Paris, le jeudi 30 juillet 2015 - Noël dernier, après quelques heures seulement de grève, les urgentistes obtenaient la satisfaction d’un grand nombre de leurs revendications et principalement celle d’une diminution de leur temps de travail, le ministre de la santé s'évitant ainsi d'être pris en étau entre une grève des urgences et celle des médecins libéraux.

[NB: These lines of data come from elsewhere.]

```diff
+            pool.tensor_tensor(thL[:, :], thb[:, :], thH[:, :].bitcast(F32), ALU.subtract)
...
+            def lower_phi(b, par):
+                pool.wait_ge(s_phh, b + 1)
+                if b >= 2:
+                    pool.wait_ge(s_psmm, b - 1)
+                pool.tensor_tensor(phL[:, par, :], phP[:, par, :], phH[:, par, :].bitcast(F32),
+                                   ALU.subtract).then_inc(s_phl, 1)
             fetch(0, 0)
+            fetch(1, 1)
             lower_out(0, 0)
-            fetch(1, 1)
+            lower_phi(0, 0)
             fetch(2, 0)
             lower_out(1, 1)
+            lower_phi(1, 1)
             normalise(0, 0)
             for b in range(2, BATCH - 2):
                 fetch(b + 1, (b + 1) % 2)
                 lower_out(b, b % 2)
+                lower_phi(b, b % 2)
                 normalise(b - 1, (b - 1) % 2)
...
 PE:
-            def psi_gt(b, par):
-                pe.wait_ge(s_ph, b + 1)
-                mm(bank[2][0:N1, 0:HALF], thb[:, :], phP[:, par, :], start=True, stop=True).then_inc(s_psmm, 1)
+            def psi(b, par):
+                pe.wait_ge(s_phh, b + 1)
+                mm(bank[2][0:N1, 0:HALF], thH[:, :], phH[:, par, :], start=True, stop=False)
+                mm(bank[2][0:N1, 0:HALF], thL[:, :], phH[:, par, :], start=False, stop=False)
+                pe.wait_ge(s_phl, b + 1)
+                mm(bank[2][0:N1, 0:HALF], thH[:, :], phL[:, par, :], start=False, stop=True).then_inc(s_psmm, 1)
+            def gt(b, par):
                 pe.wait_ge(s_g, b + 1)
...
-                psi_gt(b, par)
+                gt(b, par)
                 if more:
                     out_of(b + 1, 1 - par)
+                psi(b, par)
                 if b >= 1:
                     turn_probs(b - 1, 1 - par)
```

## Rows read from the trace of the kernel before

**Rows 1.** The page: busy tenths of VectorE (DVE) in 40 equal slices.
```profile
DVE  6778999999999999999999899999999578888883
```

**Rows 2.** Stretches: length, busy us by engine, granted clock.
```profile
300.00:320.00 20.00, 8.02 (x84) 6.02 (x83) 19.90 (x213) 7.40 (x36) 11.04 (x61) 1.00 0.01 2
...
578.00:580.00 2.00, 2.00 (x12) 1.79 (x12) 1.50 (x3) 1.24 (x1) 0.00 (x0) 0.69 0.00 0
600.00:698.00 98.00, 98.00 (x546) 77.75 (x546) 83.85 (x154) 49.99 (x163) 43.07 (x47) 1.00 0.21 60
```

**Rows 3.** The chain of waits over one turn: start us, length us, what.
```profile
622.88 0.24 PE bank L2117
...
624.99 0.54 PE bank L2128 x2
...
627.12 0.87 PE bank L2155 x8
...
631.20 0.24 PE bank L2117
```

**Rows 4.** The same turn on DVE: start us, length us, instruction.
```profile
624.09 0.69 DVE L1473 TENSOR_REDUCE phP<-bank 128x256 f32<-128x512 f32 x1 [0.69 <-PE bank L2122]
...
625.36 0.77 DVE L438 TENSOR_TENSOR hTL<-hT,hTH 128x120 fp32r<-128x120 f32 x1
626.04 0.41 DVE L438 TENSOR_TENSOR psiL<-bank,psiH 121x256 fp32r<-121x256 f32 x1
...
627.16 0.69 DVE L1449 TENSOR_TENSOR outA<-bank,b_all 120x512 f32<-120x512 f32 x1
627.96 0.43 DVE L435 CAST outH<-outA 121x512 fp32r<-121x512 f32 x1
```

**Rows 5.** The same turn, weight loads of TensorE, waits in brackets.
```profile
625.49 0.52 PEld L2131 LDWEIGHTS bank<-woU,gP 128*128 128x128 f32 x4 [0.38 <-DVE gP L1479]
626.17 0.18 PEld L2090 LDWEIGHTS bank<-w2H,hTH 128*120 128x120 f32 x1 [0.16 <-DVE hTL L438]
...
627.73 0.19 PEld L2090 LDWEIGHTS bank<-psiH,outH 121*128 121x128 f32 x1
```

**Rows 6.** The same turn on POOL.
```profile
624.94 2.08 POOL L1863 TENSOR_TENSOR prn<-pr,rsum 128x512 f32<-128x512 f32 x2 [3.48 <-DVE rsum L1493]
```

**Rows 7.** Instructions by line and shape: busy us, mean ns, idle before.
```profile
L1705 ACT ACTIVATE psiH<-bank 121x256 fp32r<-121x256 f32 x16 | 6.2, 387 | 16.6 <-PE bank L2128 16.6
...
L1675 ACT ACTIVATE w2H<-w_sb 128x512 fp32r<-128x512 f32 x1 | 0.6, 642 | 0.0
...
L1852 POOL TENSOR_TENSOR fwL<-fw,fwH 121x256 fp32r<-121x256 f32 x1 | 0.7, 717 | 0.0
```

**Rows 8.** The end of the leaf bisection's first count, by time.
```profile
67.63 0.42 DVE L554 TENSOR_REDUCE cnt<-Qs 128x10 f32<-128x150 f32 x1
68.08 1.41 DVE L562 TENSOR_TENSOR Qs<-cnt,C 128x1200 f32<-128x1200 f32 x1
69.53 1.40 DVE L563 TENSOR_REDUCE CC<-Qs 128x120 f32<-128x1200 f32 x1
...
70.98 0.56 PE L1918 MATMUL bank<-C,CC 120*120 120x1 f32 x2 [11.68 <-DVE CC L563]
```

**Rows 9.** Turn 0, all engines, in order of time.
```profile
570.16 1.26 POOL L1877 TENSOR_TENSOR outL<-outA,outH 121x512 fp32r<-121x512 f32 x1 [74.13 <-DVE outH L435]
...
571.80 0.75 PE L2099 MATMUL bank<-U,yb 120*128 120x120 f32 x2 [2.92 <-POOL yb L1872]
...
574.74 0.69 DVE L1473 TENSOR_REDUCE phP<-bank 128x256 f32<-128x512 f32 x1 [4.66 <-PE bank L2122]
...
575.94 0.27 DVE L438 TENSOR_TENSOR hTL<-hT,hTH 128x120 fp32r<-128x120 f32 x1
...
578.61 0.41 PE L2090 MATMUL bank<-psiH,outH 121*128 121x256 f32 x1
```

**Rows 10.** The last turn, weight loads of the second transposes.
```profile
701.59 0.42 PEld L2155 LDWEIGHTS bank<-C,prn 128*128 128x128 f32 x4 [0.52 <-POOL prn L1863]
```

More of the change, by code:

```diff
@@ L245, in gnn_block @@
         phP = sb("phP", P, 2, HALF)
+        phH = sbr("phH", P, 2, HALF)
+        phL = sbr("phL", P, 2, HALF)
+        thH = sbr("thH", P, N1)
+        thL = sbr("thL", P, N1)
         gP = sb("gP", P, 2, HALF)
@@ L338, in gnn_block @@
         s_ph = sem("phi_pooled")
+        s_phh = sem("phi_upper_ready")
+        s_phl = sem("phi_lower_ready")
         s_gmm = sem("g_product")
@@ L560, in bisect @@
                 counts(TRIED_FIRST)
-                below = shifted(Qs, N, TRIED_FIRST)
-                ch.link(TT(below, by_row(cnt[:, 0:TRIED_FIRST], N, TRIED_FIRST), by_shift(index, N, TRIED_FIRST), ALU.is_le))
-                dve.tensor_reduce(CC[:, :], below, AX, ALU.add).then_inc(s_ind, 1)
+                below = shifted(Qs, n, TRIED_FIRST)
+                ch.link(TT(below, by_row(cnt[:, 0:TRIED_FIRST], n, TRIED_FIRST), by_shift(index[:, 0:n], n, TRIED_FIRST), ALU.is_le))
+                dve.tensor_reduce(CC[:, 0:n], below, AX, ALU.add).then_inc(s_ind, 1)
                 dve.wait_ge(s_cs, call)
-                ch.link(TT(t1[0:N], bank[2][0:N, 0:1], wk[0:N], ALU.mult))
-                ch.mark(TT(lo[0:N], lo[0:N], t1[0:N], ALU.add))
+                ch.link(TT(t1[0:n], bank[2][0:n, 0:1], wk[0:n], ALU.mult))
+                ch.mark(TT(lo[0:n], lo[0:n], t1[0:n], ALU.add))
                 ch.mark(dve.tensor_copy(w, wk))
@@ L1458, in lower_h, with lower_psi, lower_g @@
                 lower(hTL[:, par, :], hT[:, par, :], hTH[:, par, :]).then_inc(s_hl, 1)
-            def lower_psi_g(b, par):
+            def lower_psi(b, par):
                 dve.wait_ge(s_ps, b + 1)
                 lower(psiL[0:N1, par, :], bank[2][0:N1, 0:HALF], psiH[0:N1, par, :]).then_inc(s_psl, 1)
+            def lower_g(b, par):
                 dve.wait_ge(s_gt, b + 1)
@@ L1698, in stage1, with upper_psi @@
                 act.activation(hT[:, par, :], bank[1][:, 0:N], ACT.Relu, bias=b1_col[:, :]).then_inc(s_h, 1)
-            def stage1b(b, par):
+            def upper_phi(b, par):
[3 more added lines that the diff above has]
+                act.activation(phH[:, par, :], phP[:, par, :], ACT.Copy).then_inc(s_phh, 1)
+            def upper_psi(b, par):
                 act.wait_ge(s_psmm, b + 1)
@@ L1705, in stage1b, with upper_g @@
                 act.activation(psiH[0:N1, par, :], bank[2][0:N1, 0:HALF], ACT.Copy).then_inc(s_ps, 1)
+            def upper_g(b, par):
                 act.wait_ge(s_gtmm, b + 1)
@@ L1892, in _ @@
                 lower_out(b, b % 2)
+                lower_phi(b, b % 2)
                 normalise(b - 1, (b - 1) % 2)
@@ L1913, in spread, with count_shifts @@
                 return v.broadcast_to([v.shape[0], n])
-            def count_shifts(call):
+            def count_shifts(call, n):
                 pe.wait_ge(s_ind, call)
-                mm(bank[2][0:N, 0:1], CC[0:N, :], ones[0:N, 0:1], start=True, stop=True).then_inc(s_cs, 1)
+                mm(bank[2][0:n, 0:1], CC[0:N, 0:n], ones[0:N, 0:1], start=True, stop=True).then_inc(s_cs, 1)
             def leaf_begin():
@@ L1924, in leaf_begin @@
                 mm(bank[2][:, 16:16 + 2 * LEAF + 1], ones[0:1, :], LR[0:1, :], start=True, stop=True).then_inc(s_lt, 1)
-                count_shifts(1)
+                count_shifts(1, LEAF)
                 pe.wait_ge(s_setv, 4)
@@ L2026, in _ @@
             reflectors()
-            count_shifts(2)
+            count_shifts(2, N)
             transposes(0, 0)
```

La circulaire de la direction générale de l’organisation des soins (DGOS) publiée au Journal officiel le 20 juillet dernier indique ainsi que le temps de travail posté des médecins urgentistes est limité à 39 heures par semaine (et qu’au-delà, les heures doivent être rémunérées comme « supplémentaires »). Mais cette réforme est vue d'un mauvais œil par les autres praticiens hospitaliers et un vent de révolte se lève dans les hôpitaux français.
Mandarins et syndicats à l’unisson
Le Pr Stanislas Chaussade, spécialiste en oncologie digestive et président de la commission médicale (CME) du groupement Cochin, Broca et Hôtel Dieu, au sein de l'AP-HP dénonce dans un mail adressé à la direction de l'AP-HP (auquel l’AFP a eu accès) : « une ségrégation entre les praticiens hospitaliers pour des raisons syndicales et politiques », les autres praticiens hospitaliers continuant à travailler « 48 heures par semaine ». Il souligne aussi les incohérences budgétaires d’une telle reforme.
À l'AP-HP, la note s'élèverait à « plus de 3 millions d'euros », or, dans le même temps « plus de 4 millions d'euros d'économies » sont prévues sur le personnel en 2015. « S'il manque des effectifs aux urgences, il faut les mettre, mais pas en déshabillant les autres services (...) sans concertation. Dans ces conditions je refuse d'appliquer le plan d'efficience sur les effectifs médicaux au sein de mon groupement hospitalier en 2015 ».
Un avis proche de celui de la Fédération Hospitalière de France (FHF) qui dans son dernier communiqué a pointé du doigt : « un surcoût que personne ne peut nier et qui pose une nouvelle fois la question de la cohérence de la politique gouvernementale qui, d’un côté demande des efforts très rudes aux hôpitaux et, de l’autre, multiplie les annonces qui alourdissent les dépenses et rendent plus difficiles encore la gestion des équipes hospitalières ».
Enfin, le syndicat SNPHAR (Syndicat National Des Praticiens Hospitaliers Anesthésistes- Réanimateurs) a appelé la semaine dernière le gouvernement « à appliquer des mesures similaires aux autres spécialités dont le travail est lui aussi fortement contraint par des organisations de travail rigides comme les blocs opératoires mais aussi tous les autres plateaux techniques, afin de ne pas créer de dissension au sein de la communauté médicale », concluait-il.
Cette fronde succède à la mauvaise humeur de la conférence des présidents de CME, qui, la semaine dernière, avait « réitéré son opposition aux dispositions retenues, dont les mesures catégorielles génèrent une fracture au sein des communautés médicales ». Les médecins hospitaliers, autres qu'urgentistes, attendent (sceptiques) les conclusions, attendues pour septembre, d'une mission sur l'attractivité de l'hôpital public qui devrait notamment aborder la question de la réduction du temps de travail.